Para consolar a los no invitados al banquete de la vida se les decía que la muerte todo lo iguala. Lo cierto es que la muerte consigue extraños compañeros en este último viaje. Quién iba a pensar que convocaría al mismo tiempo a tres personas tan distintas y tan desconocidas entre ellas como Margaret Tatcher, Sara Montiel y Pascual Blanco.
De la Tachter, que se ganó merecidamente el apelativo de “dama de hierro” y de la que se decía que estaba dotada de lo mejores testículos de todo el Reino Unido, nada tengo yo que añadir a los múltiples comentarios que aparecen en todos los medios de comunicación, salvo que después del tatcherismo a Inglaterra no la reconocía ni la madre que la parió (alguien dijo que lo mismo iba a ocurrir aquí y ya ven)
De Sara Montiel sí que quiero dejar constancia de que la Mancha y en concreto Campo de Montiel no serían tan universales sin Don Quijote y doña Sara. Me conmovió especialmente el saber que Sara, que buscaba horizontes más amplios para sus capacidades allende la mar, aprendió a leer y a escribir en Méjico de la mano de León Felipe, nada menos. Me imagino a don León parapetado tras sus gruesas gafas de pasta, guiando las lecturas de su atractiva alumna y echando de vez en cuando un ojo al imaginable balcón mostrando el delicioso y generoso escote de Sarita.

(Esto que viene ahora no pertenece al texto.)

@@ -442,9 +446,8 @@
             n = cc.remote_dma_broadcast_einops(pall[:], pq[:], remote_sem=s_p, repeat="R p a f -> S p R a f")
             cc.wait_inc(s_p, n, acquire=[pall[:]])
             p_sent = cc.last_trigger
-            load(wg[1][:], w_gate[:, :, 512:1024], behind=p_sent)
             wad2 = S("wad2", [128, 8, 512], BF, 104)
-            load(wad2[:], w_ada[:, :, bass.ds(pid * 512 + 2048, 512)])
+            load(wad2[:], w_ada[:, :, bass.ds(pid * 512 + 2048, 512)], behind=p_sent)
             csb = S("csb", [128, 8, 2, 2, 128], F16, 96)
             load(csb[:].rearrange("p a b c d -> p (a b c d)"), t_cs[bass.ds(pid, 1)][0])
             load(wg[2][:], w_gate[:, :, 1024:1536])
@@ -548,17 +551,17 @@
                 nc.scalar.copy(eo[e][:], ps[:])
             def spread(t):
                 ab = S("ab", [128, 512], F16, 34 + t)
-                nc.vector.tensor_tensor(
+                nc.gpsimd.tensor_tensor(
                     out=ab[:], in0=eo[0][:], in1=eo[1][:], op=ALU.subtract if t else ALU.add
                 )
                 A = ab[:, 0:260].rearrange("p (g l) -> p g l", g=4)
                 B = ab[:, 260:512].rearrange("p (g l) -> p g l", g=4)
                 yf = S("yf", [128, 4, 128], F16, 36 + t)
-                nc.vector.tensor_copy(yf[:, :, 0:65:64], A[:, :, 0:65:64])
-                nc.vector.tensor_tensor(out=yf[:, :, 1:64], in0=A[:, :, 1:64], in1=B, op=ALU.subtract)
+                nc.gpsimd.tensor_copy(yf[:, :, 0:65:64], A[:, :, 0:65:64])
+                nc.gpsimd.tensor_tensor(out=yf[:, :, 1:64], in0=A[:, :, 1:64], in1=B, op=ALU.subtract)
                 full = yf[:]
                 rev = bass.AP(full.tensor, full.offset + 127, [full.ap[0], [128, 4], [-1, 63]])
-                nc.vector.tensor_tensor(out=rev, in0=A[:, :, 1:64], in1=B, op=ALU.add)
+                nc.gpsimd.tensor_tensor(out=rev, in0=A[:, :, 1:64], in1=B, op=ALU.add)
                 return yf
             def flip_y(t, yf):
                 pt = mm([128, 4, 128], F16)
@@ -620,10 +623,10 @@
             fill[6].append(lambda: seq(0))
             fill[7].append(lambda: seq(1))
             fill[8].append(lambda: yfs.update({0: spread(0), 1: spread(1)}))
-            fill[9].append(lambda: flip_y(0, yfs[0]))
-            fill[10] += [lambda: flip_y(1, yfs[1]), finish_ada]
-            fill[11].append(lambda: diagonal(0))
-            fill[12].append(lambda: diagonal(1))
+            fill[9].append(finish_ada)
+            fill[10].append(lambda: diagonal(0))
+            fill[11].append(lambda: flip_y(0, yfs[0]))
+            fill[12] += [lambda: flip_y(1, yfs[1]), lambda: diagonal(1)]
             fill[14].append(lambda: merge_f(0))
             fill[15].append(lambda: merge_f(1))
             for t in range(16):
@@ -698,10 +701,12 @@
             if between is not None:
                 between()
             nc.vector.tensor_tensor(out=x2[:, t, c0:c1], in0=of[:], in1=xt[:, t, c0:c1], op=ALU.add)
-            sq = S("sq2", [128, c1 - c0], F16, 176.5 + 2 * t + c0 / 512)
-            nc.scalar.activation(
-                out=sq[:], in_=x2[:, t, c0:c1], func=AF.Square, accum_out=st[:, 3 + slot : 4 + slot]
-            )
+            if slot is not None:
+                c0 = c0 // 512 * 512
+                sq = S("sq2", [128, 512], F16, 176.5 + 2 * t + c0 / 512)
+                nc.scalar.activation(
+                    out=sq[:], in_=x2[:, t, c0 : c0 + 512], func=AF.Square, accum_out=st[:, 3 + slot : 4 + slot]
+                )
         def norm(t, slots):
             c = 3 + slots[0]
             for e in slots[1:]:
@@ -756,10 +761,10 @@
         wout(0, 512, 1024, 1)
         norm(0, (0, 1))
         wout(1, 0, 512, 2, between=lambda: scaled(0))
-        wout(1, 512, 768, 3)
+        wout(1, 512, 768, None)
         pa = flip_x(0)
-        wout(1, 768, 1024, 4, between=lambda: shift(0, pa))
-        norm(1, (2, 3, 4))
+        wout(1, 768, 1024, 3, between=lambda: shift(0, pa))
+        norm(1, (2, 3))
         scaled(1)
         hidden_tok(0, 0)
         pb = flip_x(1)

Si estas personas hubieran estado más cercanas a mí habría sentido su pérdida, pero, qué quieren, lo lamento nada más. Sin embargo la noticia de la muerte de Pascual Blanco me ha conmocionado. Pascual fue compañero mío de colegio, un surrealista colegio de posguerra arrancado de las páginas de un libro de Dickens, y nada hacía prever que ese muchacho tranquilo y algo solitario pudiera atesorar tanta sensibilidad y grnades dotes artísticas. Luego nuestras vidas tomaron vías muy distintas. Yo seguía su carrera artística de lejos, visitando sus exposiciones, ya que sus cuadros me transmitían una gran calma y una sensación de pureza y luz, hasta que hace algunos años nos reencontramos y charlamos alguna que otra vez tomando un café. Ya padecía una dolencia cardíaca y últimamente se quejaba de que no podía manejar las grandes planchas de grabado. En él siempre admiré su límpida mirada, a pesar de los avatares de la vida (su temprana y desconsolada viudez, sus esfuerzos para abrirse paso en la vida académica, su dolencia) mantenía la misma mirada de niño, tranquila y curiosa. Esa forma de mirar el mundo se transmitía a su pintura, luminosa y con una extraña cualidad de pureza primigenia.